En la mesa de al lado del Bellinghausen comía Max Aub con otros escritores del exilio. Era un hombre de aspecto concentrado, bajo, de pelo ensortijado y frente inmensa, ojos perdidos en el fondo de una piscina de vidrio y un gesto que no era posible separar, como las caras de una moneda, de su águila que era el enojo y su sol que era la sonrisa. Aub había sido compañero de aventuras de André Malraux durante la guerra y le pronosticaba a Franco una «muerte verdadera» que no coincidiría con ninguna fecha del calendario porque sería, más que una sorpresa una ignorancia de la propia muerte del dictador por el dictador.
– Mi mamá lo conoce -le dijo Dantón a su compañe-. Ella se lleva muy fuerte con los intelectuales porque trabaja con Diego Rivera y Frida Kahlo.
– Y porque era novia de un espía español comunista -dijo el compañero de Dantón y fue lo último que dijo porque el hijo de Laura Díaz le rompió de un golpe la nariz, se voltearon las sillas, se mancharon los manteles y Dantón se zafó encabronado de los meseros, marchándose del restorán.

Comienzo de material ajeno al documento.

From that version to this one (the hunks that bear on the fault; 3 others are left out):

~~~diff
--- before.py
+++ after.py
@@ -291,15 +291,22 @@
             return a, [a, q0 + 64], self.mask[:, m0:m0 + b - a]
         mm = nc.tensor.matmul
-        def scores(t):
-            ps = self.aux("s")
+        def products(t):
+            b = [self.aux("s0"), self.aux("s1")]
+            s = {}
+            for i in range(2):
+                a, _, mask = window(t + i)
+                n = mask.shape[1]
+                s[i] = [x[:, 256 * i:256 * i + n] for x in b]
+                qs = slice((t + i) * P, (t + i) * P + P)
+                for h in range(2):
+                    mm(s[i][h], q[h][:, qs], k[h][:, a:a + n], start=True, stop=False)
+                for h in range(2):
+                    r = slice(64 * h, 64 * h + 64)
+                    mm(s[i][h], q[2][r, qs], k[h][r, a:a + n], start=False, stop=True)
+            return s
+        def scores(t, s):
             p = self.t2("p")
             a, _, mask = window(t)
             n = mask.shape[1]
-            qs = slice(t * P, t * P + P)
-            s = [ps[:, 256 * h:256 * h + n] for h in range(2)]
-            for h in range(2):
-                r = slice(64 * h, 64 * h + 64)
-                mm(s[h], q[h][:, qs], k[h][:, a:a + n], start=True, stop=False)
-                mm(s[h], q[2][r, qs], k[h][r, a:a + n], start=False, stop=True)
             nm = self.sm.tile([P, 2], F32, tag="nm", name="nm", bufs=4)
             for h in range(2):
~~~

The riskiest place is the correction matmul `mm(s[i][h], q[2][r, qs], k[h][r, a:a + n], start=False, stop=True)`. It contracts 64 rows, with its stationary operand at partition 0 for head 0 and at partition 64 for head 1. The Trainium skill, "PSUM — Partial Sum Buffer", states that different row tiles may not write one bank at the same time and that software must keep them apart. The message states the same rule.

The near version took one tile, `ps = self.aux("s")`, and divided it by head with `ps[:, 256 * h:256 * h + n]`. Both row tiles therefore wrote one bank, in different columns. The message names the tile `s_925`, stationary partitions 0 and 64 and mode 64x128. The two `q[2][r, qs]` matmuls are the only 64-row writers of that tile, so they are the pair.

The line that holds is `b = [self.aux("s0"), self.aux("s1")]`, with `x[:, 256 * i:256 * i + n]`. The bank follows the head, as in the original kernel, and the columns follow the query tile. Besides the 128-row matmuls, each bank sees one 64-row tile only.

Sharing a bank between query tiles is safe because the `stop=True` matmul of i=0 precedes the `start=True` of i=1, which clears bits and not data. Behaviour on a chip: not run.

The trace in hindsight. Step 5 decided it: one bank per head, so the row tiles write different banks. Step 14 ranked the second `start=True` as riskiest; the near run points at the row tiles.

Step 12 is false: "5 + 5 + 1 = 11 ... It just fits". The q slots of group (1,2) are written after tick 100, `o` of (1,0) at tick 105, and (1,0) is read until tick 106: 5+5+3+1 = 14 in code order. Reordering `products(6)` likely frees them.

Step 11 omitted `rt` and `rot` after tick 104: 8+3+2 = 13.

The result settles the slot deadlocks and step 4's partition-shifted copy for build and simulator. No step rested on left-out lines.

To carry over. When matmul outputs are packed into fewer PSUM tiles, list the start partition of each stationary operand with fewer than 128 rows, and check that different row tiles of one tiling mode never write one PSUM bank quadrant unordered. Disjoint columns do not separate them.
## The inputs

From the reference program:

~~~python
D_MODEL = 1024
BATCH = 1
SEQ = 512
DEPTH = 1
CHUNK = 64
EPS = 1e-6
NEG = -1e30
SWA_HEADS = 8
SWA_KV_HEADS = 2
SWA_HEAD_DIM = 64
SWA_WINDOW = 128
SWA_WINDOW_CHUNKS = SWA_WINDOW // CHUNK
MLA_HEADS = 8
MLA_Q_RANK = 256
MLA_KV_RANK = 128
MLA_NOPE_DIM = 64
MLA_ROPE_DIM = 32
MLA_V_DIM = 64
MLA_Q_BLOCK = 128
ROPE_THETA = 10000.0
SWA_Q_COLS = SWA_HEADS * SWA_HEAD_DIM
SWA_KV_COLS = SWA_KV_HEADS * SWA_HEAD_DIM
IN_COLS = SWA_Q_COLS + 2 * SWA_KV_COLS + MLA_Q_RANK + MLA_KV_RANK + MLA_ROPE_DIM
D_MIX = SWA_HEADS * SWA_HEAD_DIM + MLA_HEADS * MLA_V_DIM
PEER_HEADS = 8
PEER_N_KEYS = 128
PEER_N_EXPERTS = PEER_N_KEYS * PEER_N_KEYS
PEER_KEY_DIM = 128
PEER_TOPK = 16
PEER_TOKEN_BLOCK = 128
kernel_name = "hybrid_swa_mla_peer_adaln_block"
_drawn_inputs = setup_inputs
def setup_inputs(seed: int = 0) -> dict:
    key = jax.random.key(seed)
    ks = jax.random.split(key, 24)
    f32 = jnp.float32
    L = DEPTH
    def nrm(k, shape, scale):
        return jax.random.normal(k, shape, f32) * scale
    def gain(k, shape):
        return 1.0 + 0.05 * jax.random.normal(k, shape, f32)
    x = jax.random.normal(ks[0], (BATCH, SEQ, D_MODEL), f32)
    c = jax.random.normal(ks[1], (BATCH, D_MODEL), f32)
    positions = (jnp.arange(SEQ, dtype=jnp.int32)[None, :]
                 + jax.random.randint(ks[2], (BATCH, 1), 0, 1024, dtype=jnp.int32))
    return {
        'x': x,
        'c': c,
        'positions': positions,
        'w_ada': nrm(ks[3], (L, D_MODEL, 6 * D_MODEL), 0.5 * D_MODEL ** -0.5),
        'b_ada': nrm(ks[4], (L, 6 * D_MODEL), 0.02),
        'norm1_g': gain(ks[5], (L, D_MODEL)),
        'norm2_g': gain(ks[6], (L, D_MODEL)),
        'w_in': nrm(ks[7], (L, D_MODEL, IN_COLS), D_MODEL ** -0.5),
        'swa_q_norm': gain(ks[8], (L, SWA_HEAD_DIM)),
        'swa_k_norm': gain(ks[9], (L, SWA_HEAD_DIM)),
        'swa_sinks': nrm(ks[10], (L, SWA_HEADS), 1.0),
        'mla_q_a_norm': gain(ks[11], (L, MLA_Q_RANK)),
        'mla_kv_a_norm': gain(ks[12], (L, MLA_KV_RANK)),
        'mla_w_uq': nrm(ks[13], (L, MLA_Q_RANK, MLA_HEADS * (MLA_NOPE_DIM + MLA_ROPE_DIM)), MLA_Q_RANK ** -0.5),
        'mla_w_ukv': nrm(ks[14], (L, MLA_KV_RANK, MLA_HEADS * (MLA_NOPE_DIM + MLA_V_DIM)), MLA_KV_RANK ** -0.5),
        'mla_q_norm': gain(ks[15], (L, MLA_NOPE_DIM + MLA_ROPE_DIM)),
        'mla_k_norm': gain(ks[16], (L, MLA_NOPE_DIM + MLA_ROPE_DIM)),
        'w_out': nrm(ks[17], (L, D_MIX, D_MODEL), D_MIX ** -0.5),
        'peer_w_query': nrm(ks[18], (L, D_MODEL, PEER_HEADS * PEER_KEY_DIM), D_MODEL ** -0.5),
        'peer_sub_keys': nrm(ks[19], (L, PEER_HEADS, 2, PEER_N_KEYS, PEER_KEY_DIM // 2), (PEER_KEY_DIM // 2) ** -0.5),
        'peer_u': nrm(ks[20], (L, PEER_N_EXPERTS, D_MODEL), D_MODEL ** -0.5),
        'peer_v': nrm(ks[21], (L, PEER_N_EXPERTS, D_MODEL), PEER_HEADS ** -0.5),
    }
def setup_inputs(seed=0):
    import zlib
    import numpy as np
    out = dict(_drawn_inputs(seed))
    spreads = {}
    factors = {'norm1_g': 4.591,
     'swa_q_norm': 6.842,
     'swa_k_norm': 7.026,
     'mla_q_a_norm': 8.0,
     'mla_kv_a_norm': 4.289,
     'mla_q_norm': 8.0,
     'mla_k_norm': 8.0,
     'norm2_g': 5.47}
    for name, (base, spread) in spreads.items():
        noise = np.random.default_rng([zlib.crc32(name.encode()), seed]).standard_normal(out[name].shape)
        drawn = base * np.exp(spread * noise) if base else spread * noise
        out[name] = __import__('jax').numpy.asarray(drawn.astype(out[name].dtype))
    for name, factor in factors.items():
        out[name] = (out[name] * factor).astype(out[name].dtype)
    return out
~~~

Pero en México llenaba también las plazas Manolete, franquista él, pero en realidad invento póstumo de El Greco, flaco, triste, estilizado, Manuel Rodríguez «Manolete» era el diestro del hieratis-mo. Inmutable, toreaba derecho, vertical como una vela. Se disputaba los triunfos con Pepe Luis Vázquez, le contaba Juan Francisco a Dantón cuando padre e hijo concurrían a la nueva Plaza Monumental México, en medio de sesenta mil aficionados, sólo para ver a Manolete, pero Pepe Luis era el sevillano ortodoxo y Manolete el cordobés heterodoxo, el que violaba las leyes clásicas y no adelantaba la muleta para templar y mandar, el que no cargaba la suerte para que el toro entrase a los terrenos de la lidia, el que paraba, templaba y mandaba sin moverse de su sitio, expuesto a que el toro lo toreara a él. Y cuando el toro embestía al torero inmóvil, la plaza entera gritaba de angustia, aguantaba la respiración, y estallaba en un olé de victoria cuando el maravilloso Manolete resolvía la tensión con un volapié lentísimo y hundía el estoque en el cuerpo del toro, ¿te fijaste, le decía Juan Francisco a su hijo al salir, apretujados, de la plaza, por largos corredores que la recorrían como un panal-, ¿te fijaste?, toreó todo el tiempo por la cara, sin quiebro, dominando por bajo al toro, ¡a todos se nos paró el corazón viéndolo torear!, pero Dantón no retenía más que una lección: el toro y el torero se vieron las caras. Eran dos caras de la muerte. Sólo en apariencia moría el toro y sobrevivía el torero. La verdad es que el torero era mortal y el toro inmortal, el toro seguía y seguía y seguía, salía y salía y salía, una y otra vez, cegado por el sol, a la arena manchada por la sangre de un solo toro inmortal que veía pasar a generación tras generación de toreros mortales, ¿cuándo moriría Manolete, en qué plaza encontraría a la muerte que sólo en apariencia le daba a cada toro, cómo se llamaría el toro que le daría su muerte a Manuel Rodríguez «Manolete», dónde lo esperaba?